Task instructions: Among the records below, find each line bearing the word "passes" and copy it.

Supplied records:

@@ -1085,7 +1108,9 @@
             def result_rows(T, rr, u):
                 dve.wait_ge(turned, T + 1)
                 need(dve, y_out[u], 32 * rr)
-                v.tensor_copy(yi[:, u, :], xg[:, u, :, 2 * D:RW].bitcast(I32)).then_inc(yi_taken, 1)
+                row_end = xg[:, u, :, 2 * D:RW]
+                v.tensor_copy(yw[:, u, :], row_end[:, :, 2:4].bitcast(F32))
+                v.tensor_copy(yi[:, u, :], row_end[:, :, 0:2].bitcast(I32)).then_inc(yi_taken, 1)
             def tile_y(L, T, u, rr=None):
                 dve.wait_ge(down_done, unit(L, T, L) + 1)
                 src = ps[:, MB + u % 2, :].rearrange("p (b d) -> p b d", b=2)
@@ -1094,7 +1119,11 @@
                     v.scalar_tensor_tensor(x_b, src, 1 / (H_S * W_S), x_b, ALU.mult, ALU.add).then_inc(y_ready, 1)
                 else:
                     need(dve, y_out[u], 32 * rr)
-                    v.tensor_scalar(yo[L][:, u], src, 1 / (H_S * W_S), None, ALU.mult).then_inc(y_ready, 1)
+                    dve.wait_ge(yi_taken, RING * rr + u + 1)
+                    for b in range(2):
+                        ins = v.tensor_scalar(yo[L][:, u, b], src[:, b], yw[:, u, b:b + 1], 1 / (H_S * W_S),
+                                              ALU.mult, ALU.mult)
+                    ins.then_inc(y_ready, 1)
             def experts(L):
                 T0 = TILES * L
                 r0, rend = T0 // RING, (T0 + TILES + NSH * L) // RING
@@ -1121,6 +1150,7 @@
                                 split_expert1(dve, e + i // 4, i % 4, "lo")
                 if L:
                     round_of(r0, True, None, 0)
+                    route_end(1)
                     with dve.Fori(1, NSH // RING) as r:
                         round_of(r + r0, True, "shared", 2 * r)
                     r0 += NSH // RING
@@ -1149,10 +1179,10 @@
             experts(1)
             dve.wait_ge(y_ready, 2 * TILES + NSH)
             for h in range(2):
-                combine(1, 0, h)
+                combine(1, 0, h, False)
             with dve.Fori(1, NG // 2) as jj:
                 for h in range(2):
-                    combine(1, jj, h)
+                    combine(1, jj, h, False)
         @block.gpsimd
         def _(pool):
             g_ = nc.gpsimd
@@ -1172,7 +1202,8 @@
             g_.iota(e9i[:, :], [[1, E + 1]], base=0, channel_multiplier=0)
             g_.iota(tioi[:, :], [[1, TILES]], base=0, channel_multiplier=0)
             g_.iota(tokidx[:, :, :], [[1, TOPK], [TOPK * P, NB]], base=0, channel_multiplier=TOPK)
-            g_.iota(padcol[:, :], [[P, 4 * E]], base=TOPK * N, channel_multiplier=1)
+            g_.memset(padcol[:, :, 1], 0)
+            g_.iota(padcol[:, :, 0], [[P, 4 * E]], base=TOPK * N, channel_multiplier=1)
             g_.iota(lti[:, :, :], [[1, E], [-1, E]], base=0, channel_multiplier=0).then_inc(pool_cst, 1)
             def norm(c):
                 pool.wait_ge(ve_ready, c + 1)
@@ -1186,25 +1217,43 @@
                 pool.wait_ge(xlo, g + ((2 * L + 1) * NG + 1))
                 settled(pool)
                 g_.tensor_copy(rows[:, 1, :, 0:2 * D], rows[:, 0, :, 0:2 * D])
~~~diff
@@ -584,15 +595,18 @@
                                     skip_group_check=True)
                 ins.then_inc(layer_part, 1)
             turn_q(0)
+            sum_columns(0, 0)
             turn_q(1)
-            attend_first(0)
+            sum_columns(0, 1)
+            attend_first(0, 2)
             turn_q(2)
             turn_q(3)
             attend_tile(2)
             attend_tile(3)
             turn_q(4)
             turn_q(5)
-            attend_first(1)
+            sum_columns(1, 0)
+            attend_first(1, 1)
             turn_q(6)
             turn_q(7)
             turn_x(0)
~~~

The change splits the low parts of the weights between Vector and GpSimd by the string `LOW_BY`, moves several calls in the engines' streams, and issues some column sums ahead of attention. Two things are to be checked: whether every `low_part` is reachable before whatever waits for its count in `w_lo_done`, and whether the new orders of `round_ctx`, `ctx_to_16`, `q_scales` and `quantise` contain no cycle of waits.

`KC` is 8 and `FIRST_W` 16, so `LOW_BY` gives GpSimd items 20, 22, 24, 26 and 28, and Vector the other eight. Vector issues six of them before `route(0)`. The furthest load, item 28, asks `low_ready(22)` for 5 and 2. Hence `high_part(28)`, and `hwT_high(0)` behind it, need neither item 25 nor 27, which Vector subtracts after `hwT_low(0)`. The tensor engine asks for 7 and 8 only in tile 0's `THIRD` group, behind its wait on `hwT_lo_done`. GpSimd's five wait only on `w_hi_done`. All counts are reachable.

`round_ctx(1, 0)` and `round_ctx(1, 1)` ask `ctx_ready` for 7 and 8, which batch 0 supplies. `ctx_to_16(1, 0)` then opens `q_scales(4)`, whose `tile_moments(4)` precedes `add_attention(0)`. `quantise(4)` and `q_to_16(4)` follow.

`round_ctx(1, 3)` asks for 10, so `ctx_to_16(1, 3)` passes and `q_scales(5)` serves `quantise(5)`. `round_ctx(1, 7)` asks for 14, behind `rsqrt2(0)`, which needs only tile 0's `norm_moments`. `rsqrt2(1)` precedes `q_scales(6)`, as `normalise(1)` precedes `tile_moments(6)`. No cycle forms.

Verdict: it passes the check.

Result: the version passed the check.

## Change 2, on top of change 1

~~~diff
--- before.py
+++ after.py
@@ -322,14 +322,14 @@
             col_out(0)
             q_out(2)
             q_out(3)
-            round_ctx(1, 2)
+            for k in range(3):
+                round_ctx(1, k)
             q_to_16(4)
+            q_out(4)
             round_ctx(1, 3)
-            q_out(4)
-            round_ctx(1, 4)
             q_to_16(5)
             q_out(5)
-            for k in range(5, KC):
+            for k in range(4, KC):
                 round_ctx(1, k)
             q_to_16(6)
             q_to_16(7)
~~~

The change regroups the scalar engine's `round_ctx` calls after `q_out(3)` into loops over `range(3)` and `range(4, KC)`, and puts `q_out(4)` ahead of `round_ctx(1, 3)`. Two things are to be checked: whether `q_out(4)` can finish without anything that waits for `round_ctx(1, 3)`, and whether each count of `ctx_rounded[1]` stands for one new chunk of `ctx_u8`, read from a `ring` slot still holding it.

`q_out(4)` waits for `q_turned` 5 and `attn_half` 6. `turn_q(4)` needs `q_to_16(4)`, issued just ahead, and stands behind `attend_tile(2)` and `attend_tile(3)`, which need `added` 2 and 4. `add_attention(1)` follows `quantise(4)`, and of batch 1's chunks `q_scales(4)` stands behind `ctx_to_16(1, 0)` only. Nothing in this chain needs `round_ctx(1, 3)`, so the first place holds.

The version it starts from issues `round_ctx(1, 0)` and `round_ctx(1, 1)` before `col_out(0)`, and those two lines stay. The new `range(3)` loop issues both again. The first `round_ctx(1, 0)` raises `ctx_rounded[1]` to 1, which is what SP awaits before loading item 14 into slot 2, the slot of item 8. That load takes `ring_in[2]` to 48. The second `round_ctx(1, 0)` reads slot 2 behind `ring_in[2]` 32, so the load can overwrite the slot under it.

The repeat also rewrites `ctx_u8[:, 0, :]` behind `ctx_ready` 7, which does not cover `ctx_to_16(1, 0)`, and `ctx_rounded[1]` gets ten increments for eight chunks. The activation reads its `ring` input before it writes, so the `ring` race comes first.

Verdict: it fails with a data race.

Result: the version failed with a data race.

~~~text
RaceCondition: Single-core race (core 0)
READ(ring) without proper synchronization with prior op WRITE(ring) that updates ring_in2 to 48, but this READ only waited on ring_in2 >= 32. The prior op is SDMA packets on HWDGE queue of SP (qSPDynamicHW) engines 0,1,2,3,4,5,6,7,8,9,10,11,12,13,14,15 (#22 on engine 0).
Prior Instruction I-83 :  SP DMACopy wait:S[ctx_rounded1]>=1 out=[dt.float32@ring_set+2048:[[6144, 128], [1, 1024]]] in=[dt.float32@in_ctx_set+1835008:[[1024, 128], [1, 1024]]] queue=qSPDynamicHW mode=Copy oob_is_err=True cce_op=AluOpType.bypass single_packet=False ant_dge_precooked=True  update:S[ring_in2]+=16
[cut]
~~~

Written reply:
`round_ctx(1, 3)` asks for 10, so `ctx_to_16(1, 3)` passes and `q_scales(5)` serves `quantise(5)`. `round_ctx(1, 7)` asks for 14, behind `rsqrt2(0)`, which needs only tile 0's `norm_moments`. `rsqrt2(1)` precedes `q_scales(6)`, as `normalise(1)` precedes `tile_moments(6)`. No cycle forms.
Verdict: it passes the check.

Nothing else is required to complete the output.